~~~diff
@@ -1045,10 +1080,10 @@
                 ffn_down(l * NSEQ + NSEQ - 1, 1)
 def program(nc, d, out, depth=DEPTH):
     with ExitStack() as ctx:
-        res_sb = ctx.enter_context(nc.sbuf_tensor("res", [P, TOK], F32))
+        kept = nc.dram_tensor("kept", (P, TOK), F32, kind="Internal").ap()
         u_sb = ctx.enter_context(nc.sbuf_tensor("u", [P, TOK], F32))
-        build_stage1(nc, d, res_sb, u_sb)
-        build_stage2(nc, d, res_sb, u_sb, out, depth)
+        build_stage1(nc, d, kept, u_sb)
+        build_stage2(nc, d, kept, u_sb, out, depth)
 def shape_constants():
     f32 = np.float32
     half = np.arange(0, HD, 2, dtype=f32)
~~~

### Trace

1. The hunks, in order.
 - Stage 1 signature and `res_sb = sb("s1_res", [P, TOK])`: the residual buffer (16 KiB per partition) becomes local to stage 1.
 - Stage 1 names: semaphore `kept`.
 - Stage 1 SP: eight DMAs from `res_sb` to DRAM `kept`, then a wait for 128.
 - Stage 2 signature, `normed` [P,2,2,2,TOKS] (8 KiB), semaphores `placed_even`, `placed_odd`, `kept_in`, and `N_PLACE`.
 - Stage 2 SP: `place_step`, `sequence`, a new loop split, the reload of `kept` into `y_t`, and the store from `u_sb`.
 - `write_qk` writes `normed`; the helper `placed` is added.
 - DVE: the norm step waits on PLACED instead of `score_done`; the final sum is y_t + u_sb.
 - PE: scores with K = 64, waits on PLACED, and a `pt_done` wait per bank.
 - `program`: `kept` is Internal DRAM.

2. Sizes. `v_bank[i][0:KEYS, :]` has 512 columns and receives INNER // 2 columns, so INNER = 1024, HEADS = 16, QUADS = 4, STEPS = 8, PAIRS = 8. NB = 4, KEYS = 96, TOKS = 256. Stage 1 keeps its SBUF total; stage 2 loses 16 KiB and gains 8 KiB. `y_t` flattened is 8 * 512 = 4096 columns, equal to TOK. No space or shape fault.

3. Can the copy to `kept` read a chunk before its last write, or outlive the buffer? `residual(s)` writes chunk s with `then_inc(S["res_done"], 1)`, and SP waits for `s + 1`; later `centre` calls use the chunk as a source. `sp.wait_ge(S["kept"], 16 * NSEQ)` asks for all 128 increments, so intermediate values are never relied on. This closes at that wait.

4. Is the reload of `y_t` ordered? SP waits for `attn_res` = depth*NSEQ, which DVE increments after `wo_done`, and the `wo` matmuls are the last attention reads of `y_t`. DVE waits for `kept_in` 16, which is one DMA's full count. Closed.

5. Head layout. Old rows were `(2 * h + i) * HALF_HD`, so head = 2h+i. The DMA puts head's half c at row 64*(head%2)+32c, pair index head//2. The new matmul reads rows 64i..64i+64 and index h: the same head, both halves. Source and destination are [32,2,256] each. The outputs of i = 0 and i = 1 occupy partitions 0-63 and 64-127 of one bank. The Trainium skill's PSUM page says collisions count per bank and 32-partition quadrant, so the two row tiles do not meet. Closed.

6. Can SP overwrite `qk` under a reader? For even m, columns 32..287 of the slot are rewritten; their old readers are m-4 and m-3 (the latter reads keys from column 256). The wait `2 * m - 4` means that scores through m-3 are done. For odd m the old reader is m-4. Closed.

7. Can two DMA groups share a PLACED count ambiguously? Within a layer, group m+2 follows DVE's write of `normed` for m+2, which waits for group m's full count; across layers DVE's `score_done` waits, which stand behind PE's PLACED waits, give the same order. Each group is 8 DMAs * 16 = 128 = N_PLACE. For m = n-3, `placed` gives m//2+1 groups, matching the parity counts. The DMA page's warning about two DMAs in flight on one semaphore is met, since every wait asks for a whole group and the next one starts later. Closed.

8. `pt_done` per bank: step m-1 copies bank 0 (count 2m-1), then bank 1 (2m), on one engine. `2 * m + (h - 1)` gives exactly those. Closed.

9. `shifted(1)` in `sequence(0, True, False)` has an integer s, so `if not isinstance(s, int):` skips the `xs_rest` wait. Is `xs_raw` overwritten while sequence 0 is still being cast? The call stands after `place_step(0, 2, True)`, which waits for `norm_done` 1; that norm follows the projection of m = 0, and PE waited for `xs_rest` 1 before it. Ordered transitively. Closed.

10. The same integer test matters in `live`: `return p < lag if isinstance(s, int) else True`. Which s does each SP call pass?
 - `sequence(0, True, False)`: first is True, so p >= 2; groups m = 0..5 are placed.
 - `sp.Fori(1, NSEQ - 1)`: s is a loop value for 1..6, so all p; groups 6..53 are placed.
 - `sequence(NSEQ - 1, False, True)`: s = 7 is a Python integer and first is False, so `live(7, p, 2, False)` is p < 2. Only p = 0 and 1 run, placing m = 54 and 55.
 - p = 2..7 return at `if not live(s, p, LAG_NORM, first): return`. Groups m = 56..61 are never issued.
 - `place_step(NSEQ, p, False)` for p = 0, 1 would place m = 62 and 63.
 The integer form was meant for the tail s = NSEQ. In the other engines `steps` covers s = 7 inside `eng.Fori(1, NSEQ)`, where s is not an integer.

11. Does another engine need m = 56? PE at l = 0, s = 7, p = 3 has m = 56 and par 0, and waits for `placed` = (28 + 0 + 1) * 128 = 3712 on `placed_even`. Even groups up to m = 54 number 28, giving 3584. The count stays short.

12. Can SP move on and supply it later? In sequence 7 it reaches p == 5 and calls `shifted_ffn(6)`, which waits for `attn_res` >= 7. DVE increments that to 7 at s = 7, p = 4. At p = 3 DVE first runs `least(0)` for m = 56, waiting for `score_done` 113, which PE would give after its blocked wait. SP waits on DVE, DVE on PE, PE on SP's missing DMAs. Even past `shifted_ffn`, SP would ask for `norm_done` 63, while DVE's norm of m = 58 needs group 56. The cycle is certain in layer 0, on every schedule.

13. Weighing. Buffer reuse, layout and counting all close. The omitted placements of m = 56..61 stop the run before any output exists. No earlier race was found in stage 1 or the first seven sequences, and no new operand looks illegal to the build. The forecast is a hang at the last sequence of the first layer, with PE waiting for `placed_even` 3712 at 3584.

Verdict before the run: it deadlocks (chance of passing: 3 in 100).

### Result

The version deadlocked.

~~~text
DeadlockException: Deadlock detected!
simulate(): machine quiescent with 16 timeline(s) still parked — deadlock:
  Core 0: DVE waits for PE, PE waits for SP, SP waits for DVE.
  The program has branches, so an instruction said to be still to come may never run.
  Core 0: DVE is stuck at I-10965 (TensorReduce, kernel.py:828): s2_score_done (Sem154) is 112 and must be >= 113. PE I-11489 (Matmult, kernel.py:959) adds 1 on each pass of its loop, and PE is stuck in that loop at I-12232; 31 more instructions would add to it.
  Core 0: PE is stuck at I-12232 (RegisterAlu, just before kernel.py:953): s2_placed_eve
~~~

+++

Exercise instructions:
Working from the data above, extract solely the lines from the one containing "6..53 are placed." through the one containing "11. Does another", exactly as they appear, both included.

Final answer:
 - `sp.Fori(1, NSEQ - 1)`: s is a loop value for 1..6, so all p; groups 6..53 are placed.
 - `sequence(NSEQ - 1, False, True)`: s = 7 is a Python integer and first is False, so `live(7, p, 2, False)` is p < 2. Only p = 0 and 1 run, placing m = 54 and 55.
 - p = 2..7 return at `if not live(s, p, LAG_NORM, first): return`. Groups m = 56..61 are never issued.
 - `place_step(NSEQ, p, False)` for p = 0, 1 would place m = 62 and 63.
 The integer form was meant for the tail s = NSEQ. In the other engines `steps` covers s = 7 inside `eng.Fori(1, NSEQ)`, where s is not an integer.

11. Does another engine need m = 56? PE at l = 0, s = 7, p = 3 has m = 56 and par 0, and waits for `placed` = (28 + 0 + 1) * 128 = 3712 on `placed_even`. Even groups up to m = 54 number 28, giving 3584. The count stays short.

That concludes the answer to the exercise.